INSTRUCTIONS TO FOLLOW:
Working from the records below, repeat exactly the lines starting at the line that contains "- The attention" and ending at the line that contains "- t=0 adds ones@HOT[0]", inclusive.

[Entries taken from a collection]

##############################

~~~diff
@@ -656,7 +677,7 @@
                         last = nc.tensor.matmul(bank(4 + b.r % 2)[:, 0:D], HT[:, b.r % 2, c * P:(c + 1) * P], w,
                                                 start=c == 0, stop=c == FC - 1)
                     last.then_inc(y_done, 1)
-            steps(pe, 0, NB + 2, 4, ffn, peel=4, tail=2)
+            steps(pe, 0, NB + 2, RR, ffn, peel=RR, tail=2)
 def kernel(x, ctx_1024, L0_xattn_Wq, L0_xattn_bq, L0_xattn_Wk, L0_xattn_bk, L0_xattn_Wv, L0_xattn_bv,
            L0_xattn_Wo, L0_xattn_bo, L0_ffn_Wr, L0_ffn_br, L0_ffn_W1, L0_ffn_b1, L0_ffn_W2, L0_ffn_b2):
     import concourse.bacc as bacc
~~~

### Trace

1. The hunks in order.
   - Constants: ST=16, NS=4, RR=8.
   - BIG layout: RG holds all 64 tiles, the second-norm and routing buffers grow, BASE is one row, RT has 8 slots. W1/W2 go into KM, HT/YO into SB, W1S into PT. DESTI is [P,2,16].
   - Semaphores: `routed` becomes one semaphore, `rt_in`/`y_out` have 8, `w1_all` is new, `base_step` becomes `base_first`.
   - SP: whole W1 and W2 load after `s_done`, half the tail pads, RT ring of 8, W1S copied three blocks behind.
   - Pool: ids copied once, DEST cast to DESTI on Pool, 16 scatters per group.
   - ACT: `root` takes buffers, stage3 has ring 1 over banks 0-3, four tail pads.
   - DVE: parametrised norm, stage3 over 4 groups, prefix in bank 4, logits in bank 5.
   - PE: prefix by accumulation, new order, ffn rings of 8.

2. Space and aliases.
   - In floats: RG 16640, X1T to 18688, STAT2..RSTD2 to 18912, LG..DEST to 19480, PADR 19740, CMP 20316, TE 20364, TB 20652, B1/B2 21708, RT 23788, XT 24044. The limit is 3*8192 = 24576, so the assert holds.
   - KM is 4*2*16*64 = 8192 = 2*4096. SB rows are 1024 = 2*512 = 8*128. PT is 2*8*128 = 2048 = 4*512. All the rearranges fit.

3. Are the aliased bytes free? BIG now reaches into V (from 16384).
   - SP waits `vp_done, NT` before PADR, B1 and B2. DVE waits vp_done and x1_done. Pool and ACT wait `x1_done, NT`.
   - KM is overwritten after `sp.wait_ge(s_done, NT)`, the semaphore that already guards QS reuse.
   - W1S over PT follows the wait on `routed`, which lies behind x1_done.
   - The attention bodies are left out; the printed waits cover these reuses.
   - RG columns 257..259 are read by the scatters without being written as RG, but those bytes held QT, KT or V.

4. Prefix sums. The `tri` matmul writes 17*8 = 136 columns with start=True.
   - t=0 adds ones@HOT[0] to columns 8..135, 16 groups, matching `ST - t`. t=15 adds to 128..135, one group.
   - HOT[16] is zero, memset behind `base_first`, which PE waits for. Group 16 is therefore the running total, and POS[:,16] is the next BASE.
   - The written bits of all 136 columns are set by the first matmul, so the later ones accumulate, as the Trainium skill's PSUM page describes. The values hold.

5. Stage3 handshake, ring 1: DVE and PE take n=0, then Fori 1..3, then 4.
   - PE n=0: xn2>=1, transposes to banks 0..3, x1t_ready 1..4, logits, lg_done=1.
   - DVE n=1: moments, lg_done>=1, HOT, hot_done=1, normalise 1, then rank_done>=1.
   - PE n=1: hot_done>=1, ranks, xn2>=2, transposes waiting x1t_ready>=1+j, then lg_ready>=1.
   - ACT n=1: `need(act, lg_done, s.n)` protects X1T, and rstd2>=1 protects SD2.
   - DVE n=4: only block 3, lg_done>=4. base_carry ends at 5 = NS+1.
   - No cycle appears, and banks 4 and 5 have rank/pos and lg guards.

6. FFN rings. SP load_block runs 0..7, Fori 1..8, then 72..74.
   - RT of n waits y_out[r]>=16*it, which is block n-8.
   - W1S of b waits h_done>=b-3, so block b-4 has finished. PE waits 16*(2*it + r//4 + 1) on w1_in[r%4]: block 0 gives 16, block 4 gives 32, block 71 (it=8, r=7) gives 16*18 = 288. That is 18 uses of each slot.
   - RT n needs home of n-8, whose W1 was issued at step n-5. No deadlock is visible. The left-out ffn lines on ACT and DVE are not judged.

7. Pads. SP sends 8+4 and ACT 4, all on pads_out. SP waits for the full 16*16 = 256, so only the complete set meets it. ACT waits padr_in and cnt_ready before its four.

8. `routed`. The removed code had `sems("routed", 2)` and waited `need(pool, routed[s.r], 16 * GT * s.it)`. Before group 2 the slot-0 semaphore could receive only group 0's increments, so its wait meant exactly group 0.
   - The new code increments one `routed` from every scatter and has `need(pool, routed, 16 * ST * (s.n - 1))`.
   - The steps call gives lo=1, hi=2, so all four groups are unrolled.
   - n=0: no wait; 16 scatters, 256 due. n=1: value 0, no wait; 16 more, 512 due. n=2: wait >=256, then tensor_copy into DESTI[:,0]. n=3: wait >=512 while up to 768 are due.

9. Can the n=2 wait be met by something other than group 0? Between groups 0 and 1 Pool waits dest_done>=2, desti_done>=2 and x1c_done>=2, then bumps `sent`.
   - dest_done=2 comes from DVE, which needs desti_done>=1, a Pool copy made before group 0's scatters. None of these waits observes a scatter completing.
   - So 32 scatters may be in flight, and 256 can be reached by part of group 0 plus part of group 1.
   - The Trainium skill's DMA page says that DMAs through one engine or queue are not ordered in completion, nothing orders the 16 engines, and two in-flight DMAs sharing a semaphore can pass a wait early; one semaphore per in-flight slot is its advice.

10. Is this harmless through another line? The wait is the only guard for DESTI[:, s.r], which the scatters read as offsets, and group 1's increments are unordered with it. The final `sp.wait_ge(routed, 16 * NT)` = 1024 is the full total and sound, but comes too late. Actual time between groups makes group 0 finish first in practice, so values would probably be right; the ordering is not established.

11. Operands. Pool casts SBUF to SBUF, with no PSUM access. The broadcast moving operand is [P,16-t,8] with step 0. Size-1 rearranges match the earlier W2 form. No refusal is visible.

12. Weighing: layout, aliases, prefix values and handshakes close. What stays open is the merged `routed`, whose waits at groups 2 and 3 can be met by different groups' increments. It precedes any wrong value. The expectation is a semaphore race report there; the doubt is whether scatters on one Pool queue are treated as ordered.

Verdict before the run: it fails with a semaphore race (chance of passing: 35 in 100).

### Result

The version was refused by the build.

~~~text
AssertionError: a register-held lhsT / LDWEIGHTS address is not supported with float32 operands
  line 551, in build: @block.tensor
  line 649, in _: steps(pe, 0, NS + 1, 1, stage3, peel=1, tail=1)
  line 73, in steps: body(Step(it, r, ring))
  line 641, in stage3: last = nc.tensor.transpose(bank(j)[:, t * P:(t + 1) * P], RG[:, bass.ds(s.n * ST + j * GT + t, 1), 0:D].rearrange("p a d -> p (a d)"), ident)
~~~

##############################

OUTPUT:
   - The attention bodies are left out; the printed waits cover these reuses.
   - RG columns 257..259 are read by the scatters without being written as RG, but those bytes held QT, KT or V.

4. Prefix sums. The `tri` matmul writes 17*8 = 136 columns with start=True.
   - t=0 adds ones@HOT[0] to columns 8..135, 16 groups, matching `ST - t`. t=15 adds to 128..135, one group.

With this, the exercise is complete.